Leonetti e i mesi d'oro al Casarano: "Di Bari una garanzia, peccato per quell'occasione a Brescia"
Arrivato a Casarano nella finestra di mercato invernale dopo la prima parte di stagione al Campobasso, Vito Leonetti si è inserito rapidamente nel sistema di gioco del tecnico Vito Di Bari, collezionando da gennaio in poi 19 presenze e 3 gol. L'attaccante barese, ai microfoni del Quotidiano di Puglia, traccia il bilancio dei suoi cinque mesi in rossazzurro: "Sono arrivato in un momento particolare della stagione, ho dovuto calarmi in fretta nella nuova dimensione, considerato che quello è stato il periodo degli infortuni a catena. Il mister si è ritrovato a volte a doversi inventare la formazione, eravamo in totale emergenza. Poi la situazione è migliorata, il Casarano si è ritrovato e da lì in avanti è stato un crescendo di prestazioni e risultati che hanno ripagato i nostri sforzi. I playoff sono stati esaltanti e hanno lanciato il Casarano tra le grandi della Serie C: raggiungere i quarti di finale della fase nazionale è un risultato di assoluto prestigio".
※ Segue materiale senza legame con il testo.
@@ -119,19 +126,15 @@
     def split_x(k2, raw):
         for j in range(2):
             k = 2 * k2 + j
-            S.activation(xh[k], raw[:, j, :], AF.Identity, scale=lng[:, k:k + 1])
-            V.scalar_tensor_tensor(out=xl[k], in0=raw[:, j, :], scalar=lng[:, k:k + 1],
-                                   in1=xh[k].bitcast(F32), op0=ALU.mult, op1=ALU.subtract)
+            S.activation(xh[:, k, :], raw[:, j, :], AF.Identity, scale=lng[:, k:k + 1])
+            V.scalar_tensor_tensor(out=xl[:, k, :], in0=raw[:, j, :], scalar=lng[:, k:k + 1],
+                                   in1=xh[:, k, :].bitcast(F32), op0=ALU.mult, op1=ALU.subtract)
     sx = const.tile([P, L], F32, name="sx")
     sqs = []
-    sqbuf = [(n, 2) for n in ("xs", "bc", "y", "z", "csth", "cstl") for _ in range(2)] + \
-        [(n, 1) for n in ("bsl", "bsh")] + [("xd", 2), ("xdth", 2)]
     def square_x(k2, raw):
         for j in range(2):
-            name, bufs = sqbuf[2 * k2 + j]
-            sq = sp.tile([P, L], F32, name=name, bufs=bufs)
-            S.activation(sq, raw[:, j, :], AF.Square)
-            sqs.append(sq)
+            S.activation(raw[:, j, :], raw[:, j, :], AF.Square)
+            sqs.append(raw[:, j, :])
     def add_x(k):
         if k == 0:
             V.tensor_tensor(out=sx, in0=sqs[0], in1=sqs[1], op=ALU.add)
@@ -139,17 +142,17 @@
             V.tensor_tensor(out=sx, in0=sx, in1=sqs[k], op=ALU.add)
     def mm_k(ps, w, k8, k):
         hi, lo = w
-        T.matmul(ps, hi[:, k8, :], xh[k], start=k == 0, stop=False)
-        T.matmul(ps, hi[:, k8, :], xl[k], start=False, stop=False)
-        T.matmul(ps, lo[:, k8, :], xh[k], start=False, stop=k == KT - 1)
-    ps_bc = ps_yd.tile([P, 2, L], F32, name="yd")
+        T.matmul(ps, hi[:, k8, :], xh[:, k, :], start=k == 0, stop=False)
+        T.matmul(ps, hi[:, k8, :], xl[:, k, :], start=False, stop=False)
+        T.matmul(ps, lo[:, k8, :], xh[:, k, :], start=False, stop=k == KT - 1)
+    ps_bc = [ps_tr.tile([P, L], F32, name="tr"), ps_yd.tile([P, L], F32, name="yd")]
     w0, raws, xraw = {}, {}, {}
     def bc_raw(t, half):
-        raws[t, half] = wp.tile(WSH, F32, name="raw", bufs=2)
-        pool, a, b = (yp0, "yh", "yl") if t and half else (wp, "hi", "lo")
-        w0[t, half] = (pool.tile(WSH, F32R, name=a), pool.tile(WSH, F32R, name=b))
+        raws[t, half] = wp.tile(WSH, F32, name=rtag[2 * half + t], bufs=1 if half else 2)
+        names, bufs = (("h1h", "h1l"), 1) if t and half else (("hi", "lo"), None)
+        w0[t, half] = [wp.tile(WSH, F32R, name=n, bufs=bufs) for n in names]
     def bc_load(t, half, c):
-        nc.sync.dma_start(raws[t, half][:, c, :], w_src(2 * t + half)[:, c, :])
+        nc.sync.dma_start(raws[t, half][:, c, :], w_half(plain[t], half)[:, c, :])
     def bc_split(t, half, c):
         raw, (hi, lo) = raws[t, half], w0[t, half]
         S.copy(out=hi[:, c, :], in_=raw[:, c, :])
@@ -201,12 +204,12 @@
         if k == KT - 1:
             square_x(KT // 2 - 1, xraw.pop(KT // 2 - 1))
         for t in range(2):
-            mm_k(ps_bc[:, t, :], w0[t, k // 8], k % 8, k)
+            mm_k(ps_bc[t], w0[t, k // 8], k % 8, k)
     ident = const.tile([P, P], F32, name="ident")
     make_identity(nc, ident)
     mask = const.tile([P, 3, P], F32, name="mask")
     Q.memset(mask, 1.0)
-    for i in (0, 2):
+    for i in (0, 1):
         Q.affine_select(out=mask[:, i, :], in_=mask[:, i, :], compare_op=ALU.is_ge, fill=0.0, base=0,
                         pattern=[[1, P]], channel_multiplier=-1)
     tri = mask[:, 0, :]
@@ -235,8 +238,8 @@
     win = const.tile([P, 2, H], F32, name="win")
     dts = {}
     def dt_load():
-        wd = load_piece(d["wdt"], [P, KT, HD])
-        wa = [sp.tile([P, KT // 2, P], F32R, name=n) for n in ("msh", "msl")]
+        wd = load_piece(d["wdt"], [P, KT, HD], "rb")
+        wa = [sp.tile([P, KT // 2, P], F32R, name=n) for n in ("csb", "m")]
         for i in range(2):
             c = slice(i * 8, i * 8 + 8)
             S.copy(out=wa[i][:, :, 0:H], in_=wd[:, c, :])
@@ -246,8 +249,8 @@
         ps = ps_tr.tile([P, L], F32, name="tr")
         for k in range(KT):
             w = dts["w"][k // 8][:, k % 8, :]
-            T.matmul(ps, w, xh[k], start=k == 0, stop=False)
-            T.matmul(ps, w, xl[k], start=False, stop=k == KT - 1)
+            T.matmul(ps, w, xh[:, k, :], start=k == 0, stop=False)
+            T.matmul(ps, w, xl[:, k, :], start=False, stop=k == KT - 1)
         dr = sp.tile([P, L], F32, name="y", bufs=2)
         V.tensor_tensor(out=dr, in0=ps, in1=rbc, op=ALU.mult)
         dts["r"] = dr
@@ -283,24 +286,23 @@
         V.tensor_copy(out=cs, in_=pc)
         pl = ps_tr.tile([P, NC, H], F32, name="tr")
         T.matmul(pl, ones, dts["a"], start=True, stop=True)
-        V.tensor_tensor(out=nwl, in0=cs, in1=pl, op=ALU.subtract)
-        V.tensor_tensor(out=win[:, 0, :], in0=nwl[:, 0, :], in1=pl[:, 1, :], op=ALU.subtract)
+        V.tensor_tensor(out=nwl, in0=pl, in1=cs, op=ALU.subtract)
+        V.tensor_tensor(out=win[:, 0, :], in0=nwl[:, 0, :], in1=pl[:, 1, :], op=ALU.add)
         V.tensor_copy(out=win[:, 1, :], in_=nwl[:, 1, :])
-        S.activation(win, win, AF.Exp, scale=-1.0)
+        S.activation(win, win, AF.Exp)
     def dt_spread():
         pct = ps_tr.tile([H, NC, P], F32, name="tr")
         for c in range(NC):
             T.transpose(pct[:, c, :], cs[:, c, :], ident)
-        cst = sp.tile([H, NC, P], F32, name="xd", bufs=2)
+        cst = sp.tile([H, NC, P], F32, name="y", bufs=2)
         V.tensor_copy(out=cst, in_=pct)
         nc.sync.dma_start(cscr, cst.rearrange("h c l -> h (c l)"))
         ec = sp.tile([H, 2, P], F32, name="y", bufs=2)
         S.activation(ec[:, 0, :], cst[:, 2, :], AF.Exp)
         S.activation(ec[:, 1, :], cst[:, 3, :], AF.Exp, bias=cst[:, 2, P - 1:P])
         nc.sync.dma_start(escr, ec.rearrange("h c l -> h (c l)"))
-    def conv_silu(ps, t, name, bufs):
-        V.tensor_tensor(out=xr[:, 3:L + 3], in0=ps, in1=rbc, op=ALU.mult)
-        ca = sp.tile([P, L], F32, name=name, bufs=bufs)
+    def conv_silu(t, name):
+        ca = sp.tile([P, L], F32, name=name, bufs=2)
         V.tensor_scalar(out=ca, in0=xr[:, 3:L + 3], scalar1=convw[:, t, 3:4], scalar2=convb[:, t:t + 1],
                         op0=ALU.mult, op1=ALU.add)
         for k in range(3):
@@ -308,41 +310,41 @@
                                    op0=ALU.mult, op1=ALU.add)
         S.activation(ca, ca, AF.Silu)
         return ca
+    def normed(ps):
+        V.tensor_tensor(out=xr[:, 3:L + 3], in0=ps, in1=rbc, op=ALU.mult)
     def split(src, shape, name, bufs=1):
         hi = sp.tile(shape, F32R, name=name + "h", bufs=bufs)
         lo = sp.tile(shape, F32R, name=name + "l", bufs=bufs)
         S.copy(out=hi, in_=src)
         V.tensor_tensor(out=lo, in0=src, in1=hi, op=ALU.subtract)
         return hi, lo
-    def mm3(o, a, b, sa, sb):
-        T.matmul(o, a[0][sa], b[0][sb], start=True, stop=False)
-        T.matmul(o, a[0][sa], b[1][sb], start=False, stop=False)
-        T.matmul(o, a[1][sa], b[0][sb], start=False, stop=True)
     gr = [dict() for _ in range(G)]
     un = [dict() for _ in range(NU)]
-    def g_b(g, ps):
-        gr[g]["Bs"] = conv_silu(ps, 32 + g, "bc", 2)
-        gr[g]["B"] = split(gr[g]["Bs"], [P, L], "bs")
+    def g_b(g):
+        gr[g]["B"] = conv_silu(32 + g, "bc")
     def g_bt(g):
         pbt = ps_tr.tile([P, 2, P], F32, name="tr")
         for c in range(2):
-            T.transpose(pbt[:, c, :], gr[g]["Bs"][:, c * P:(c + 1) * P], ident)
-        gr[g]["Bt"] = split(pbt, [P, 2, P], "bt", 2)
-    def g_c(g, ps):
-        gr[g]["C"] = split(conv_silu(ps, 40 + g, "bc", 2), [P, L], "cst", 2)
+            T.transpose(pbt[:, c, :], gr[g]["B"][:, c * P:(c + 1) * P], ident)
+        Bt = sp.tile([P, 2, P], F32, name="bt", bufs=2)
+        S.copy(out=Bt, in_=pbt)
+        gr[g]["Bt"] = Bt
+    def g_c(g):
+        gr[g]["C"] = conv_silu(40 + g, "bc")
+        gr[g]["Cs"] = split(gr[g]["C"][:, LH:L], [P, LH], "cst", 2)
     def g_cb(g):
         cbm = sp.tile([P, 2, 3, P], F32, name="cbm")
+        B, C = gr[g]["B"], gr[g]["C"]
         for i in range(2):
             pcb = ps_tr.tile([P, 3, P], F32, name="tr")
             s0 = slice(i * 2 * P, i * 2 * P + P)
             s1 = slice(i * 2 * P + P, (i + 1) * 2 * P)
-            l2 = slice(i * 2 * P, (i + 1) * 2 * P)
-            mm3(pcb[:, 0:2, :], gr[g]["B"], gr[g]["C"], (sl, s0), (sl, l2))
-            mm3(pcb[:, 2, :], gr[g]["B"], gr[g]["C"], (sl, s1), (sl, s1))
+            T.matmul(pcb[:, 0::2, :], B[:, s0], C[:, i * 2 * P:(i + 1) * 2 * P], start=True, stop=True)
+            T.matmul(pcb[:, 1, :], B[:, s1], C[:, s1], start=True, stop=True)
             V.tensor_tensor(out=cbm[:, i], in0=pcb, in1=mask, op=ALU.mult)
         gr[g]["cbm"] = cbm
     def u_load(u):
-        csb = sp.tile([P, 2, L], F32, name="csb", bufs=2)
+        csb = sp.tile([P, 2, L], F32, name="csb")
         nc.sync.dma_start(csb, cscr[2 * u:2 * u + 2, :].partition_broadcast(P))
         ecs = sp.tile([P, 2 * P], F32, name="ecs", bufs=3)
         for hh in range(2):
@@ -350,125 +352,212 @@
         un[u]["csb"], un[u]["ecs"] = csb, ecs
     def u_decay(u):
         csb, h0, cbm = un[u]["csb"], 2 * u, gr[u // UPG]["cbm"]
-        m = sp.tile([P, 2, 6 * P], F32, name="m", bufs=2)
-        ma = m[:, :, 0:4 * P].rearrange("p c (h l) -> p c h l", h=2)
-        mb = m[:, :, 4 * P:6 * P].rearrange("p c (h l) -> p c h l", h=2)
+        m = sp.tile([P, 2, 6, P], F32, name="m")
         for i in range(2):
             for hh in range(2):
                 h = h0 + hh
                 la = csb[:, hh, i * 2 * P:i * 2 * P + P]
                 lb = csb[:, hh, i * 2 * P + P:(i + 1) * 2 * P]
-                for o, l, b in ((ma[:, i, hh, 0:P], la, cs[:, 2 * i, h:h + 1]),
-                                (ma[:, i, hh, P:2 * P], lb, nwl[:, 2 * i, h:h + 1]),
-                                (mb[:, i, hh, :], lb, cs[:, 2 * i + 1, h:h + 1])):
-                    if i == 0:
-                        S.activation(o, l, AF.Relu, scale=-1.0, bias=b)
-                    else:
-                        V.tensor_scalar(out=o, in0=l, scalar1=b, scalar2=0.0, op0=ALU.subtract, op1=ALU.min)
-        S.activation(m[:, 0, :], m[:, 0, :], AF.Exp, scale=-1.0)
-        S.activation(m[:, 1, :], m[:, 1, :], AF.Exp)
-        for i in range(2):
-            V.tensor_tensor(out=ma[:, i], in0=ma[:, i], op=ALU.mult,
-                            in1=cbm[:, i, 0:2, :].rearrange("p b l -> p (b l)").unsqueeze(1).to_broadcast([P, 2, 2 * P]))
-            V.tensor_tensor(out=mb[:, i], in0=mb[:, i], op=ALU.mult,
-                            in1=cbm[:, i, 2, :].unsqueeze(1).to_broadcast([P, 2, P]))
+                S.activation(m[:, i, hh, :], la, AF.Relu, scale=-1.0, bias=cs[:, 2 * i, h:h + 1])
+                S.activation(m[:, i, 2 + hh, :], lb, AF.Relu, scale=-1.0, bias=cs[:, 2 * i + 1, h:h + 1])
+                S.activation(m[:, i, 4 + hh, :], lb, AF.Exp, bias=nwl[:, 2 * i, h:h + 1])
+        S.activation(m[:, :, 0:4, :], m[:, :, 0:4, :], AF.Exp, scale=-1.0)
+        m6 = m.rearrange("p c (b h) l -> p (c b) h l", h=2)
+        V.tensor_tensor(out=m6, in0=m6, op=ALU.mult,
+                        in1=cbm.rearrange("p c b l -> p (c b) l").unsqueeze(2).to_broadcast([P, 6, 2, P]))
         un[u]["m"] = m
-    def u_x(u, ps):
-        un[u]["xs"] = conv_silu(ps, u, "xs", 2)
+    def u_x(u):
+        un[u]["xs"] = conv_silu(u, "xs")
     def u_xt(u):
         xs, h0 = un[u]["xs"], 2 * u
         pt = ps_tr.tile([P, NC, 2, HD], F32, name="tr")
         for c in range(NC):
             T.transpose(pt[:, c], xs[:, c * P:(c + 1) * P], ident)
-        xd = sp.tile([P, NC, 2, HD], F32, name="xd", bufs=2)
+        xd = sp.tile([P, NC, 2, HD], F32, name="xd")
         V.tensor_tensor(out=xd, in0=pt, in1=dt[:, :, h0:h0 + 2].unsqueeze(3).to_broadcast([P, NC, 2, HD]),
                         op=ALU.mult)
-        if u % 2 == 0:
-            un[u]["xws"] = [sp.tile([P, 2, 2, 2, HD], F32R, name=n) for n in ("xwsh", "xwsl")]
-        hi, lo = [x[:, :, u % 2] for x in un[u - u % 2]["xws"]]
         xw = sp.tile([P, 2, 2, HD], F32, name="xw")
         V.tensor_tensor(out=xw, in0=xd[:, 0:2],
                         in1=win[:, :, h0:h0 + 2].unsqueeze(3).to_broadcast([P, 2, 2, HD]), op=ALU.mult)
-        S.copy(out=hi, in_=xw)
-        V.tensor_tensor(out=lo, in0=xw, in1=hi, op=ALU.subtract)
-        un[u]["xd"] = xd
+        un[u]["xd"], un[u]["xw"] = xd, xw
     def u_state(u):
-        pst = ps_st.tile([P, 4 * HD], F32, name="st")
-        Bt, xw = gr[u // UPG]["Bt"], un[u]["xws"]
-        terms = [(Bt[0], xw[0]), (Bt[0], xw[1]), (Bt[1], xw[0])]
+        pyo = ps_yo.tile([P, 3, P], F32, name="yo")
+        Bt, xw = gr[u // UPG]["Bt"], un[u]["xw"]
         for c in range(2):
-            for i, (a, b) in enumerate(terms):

Sulla conferma di Di Bari in panchina, Leonetti non ha dubbi: "Avere Di Bari in panchina è una garanzia codificata, perché è un allenatore totale, che sa valorizzare il gruppo ma allo stesso tempo sa parlare con il singolo e trarne il meglio. Predilige un calcio propositivo che abbiamo cercato di sviluppare secondo le sue indicazioni, fornendo prestazioni importanti anche in piazze come Monopoli, Cosenza e Renate, con dieci gol all'attivo in trasferta. Ritrovarci farà bene al gruppo". Un rimpianto resta, legato allo 0-3 casalingo subito contro l'Union Brescia nell'andata dei quarti playoff: "Nella gara di ritorno a Brescia, poco prima della fine del primo tempo, ho avuto una ghiotta occasione da gol non concretizzata. Chiudere in vantaggio poteva darci slancio, chissà cosa poteva succedere. Ma nel calcio contano i risultati del campo. Al Casarano va dato atto di aver onorato al massimo l'impegno della post stagione".
Sul derby con il Bari, da barese e da ex delle giovanili biancorosse, Leonetti ammette una certa amarezza: "È un derby affascinante che magari avrei preferito non ci fosse, perché il Bari meriterebbe di giocare in ben altra categoria. Non lo dico solo io, è un ragionamento condiviso da addetti ai lavori e non solo. Stiamo parlando di una città con un bacino di tifosi straripante, lo stesso discorso vale per Catania e Salerno". Il messaggio finale è dedicato a Igor Protti, scomparso dopo una grave malattia: "Rimarrà per sempre nel cuore dei tifosi del Bari, ha segnato tanti gol in biancorosso e ha fatto gioire un'intera città, un abbraccio sincero a tutta la sua famiglia". Un ricordo condiviso anche dal Casarano Calcio, che ha voluto omaggiare la memoria del bomber con un messaggio ufficiale sui propri canali.